Campeonato Tocantinense
- Season: 2015
- Champions: Tocantinópolis
- Relegated: Tocantins Guaraí
- Série D: Tocantinópolis
- Copa Verde: Interporto
- Copa do Brasil: Tocantinópolis Interporto
- Matches played: 62
- Goals scored: 172 (2.77 per match)
- Biggest home win: Paraíso 5–1 Guaraí (11 April 2015)
- Biggest away win: Tocantins 1–4 Araguaína (7 April 2015)
- Highest scoring: Interporto 5–3 Tocantins (18 April 2015)

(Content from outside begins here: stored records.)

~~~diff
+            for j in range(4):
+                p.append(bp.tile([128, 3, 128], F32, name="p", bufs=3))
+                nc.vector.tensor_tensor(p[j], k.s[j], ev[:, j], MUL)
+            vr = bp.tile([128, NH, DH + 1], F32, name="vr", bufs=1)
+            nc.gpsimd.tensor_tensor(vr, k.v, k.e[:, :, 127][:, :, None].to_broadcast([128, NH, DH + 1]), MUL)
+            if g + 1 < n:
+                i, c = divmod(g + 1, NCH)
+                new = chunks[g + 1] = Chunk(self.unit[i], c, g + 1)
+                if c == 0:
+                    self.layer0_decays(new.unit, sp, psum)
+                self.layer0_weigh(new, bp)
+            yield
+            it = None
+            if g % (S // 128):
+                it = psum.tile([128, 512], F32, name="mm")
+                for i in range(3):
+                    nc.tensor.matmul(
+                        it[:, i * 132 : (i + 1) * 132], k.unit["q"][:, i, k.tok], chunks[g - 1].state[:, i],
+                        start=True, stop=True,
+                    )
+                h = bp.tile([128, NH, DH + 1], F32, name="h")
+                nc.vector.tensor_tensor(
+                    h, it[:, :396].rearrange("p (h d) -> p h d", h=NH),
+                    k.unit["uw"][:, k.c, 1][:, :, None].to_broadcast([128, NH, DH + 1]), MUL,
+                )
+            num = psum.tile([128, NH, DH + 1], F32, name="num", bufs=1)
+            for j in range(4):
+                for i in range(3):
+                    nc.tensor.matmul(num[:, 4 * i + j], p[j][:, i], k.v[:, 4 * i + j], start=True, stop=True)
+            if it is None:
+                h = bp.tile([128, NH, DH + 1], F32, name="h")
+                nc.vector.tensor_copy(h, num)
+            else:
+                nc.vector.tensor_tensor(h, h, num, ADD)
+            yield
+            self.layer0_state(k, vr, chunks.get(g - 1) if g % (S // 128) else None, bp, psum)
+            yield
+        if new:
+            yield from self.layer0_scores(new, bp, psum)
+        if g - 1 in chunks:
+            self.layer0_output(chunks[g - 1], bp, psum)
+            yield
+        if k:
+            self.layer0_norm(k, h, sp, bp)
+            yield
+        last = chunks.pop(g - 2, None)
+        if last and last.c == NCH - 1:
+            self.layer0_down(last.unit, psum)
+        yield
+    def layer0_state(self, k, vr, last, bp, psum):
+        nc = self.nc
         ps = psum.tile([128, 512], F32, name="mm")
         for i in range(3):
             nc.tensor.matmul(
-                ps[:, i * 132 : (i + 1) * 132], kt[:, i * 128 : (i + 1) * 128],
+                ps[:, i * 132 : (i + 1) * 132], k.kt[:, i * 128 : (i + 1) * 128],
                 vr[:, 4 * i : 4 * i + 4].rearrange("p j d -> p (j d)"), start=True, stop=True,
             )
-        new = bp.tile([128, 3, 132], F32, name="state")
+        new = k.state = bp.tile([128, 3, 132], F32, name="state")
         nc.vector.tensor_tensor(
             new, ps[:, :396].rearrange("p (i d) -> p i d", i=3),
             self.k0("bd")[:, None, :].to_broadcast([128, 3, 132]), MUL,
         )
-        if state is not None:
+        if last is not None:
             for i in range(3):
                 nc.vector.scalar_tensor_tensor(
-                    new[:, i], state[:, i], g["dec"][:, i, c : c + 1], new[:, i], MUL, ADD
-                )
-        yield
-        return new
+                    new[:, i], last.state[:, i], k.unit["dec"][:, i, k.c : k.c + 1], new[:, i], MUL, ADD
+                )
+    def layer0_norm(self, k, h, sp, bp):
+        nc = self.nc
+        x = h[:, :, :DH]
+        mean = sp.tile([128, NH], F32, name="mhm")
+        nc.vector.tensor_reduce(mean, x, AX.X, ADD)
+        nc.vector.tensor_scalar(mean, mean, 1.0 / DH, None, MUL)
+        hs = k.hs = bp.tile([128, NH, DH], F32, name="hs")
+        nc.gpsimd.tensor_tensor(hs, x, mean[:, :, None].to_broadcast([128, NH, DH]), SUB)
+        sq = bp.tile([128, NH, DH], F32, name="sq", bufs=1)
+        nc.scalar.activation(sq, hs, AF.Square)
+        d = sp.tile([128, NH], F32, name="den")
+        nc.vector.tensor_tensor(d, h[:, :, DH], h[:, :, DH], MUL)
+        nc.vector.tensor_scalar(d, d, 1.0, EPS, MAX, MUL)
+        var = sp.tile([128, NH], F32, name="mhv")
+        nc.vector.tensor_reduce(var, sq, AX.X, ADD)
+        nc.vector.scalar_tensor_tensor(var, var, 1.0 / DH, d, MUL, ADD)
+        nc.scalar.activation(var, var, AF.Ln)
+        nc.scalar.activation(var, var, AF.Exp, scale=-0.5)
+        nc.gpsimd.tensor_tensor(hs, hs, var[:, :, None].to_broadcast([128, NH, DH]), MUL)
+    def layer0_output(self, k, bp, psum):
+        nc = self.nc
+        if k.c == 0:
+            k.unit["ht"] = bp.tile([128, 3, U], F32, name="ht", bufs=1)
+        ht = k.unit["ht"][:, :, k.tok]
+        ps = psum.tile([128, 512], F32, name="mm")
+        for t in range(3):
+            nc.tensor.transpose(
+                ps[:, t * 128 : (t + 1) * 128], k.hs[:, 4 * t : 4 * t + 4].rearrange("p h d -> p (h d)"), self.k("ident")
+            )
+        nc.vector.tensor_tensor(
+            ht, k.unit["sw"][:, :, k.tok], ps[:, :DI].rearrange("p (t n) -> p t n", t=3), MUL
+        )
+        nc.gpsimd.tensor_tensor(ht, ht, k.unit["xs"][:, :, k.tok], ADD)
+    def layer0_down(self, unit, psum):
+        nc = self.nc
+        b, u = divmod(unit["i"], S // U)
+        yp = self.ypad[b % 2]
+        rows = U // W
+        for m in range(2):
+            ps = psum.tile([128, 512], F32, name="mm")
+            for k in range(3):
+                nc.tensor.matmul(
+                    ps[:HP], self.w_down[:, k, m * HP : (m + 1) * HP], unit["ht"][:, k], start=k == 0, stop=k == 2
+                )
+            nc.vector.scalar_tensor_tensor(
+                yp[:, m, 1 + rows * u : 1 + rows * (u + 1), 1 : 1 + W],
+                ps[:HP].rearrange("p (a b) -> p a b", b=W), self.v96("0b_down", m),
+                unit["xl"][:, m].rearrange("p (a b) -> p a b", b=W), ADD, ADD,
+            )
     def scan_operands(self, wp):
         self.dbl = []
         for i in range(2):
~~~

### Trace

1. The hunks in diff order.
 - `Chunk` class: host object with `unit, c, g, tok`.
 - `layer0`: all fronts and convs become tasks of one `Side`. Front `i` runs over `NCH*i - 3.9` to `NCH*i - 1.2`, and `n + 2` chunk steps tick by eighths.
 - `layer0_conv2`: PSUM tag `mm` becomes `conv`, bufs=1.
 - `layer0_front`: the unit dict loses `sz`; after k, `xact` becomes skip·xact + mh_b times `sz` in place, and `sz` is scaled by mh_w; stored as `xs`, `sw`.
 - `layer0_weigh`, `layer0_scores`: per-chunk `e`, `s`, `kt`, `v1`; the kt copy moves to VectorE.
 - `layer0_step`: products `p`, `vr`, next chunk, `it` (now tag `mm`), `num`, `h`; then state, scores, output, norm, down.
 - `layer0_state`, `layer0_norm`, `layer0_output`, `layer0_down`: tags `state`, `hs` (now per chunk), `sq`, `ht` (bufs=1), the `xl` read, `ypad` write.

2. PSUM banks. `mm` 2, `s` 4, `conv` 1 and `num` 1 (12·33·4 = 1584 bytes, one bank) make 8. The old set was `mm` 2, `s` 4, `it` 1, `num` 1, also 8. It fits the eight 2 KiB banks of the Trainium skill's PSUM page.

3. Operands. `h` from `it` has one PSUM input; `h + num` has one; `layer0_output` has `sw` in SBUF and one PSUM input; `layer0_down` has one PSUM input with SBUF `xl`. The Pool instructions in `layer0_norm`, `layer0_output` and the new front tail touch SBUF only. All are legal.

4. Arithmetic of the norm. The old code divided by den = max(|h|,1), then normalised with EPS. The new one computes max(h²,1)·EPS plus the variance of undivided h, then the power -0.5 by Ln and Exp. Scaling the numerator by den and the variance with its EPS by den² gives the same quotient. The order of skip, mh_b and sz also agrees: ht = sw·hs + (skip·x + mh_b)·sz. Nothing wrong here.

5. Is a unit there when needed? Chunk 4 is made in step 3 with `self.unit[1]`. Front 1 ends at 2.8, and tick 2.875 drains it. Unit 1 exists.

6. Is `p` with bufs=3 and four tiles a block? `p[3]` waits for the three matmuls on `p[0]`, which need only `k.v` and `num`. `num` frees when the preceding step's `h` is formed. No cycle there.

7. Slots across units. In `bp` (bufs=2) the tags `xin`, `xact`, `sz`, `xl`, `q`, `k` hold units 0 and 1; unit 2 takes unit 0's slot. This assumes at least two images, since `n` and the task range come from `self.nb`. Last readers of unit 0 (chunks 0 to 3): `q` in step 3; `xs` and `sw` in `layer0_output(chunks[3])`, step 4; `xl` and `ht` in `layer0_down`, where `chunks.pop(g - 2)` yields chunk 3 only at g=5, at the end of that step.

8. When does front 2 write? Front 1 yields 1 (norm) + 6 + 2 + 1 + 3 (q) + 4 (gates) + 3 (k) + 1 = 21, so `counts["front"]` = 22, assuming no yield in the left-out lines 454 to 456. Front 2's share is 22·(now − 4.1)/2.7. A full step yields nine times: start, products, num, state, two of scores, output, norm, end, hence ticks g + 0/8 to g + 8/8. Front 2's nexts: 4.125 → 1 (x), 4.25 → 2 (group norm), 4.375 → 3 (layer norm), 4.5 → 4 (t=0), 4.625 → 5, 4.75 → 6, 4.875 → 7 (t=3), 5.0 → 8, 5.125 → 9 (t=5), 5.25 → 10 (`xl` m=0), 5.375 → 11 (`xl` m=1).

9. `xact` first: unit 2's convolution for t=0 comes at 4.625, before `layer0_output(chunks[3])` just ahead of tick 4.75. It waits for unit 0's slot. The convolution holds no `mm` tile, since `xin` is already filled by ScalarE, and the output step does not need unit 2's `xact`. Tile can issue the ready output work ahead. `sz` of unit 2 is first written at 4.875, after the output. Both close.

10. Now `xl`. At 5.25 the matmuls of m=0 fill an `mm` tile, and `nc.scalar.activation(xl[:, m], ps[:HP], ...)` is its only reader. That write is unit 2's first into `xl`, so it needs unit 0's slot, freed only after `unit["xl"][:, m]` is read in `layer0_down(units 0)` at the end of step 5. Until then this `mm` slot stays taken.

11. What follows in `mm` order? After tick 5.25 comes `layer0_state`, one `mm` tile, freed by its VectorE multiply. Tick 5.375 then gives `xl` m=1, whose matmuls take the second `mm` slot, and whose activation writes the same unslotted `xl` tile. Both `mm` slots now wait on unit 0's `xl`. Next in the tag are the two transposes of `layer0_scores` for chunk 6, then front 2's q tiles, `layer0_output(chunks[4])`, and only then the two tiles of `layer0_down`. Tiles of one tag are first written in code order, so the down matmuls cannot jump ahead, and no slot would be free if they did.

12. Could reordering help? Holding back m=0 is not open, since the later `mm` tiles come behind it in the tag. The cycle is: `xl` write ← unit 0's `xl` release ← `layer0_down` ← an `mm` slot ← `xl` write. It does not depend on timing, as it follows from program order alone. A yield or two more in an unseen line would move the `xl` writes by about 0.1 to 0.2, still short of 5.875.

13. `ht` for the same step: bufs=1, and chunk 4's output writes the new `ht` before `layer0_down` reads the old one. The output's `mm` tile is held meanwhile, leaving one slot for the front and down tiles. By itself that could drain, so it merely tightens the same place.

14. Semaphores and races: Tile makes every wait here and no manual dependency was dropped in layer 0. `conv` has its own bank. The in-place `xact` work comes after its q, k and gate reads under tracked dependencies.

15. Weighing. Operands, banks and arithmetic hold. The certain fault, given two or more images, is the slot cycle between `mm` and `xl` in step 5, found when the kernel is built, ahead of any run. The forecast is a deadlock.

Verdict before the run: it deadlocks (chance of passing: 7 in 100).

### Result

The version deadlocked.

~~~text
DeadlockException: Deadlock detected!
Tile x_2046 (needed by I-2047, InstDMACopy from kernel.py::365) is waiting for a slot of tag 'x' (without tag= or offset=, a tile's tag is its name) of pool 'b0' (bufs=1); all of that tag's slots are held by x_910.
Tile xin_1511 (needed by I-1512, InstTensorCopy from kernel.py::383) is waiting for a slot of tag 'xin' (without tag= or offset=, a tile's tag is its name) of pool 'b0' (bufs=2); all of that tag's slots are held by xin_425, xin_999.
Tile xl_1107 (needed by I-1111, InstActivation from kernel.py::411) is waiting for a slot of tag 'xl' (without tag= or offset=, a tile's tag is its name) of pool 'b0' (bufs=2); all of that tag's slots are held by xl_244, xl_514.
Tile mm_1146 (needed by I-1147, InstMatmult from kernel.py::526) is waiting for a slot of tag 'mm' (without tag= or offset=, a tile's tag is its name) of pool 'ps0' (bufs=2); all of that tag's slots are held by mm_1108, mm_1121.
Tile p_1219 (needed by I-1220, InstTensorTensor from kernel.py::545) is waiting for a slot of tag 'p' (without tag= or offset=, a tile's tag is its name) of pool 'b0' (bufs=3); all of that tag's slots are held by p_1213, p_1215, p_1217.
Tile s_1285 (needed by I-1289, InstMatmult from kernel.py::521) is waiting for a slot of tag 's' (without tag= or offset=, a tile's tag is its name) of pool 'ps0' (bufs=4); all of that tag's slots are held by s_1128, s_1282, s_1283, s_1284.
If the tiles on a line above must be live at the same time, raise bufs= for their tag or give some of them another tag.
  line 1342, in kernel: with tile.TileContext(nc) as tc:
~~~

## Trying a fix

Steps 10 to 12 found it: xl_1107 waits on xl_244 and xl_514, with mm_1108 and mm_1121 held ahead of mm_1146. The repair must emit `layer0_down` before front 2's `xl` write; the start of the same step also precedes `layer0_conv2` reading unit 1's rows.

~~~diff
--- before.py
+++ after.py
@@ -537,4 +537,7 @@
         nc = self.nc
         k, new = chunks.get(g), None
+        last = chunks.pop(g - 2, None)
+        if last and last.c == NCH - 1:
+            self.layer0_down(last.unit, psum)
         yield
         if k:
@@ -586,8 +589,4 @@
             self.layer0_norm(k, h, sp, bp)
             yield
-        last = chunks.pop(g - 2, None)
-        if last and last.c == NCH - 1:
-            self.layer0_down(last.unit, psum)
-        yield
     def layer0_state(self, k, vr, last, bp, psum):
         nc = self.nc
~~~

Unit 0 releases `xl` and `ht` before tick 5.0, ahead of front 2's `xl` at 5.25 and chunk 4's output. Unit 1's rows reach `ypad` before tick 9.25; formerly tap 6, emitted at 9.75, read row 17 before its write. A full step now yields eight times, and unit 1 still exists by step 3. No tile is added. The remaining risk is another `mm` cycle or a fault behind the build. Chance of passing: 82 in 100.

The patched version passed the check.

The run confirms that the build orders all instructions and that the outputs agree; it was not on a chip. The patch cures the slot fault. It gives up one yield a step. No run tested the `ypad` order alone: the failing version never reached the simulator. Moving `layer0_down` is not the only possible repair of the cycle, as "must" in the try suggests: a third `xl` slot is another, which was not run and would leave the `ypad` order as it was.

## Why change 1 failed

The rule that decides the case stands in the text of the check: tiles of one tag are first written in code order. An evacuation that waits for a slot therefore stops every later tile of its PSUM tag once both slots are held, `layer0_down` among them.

= 2015 Campeonato Tocantinense =

The 2015 Campeonato Tocantinense de Futebol was the 23rd edition of the Tocantins's top professional football league. The competition began on 7 March and ended on 7 June. Tocantinópolis won the championship for the 3rd time.

==First stage==

| Pos | Team | Pld | W | D | L | GF | GA | GD | Pts | Qualification or relegation |
| 1 | Tocantinópolis | 14 | 7 | 5 | 2 | 19 | 12 | +7 | 26 | Qualifies to the Final stage |
| 2 | Interporto | 14 | 6 | 5 | 3 | 25 | 23 | +2 | 23 |
| 3 | Palmas | 14 | 7 | 1 | 6 | 23 | 17 | +6 | 22 |
| 4 | Gurupi | 14 | 6 | 3 | 5 | 19 | 15 | +4 | 21 |
| 5 | Paraíso | 14 | 5 | 5 | 4 | 19 | 16 | +3 | 20 |  |
| 6 | Araguaína | 14 | 5 | 3 | 6 | 18 | 21 | −3 | 18 |
| 7 | Tocantins | 14 | 4 | 2 | 8 | 23 | 33 | −10 | 14 | Relegated |
| 8 | Guaraí | 14 | 3 | 2 | 9 | 20 | 29 | −9 | 11 |

==Finals==

30 May 2015
Interporto 0-0 Tocantinópolis

7 June 2015
Tocantinópolis 0-0 Interporto

Tocantinópolis won for having the best record in the league.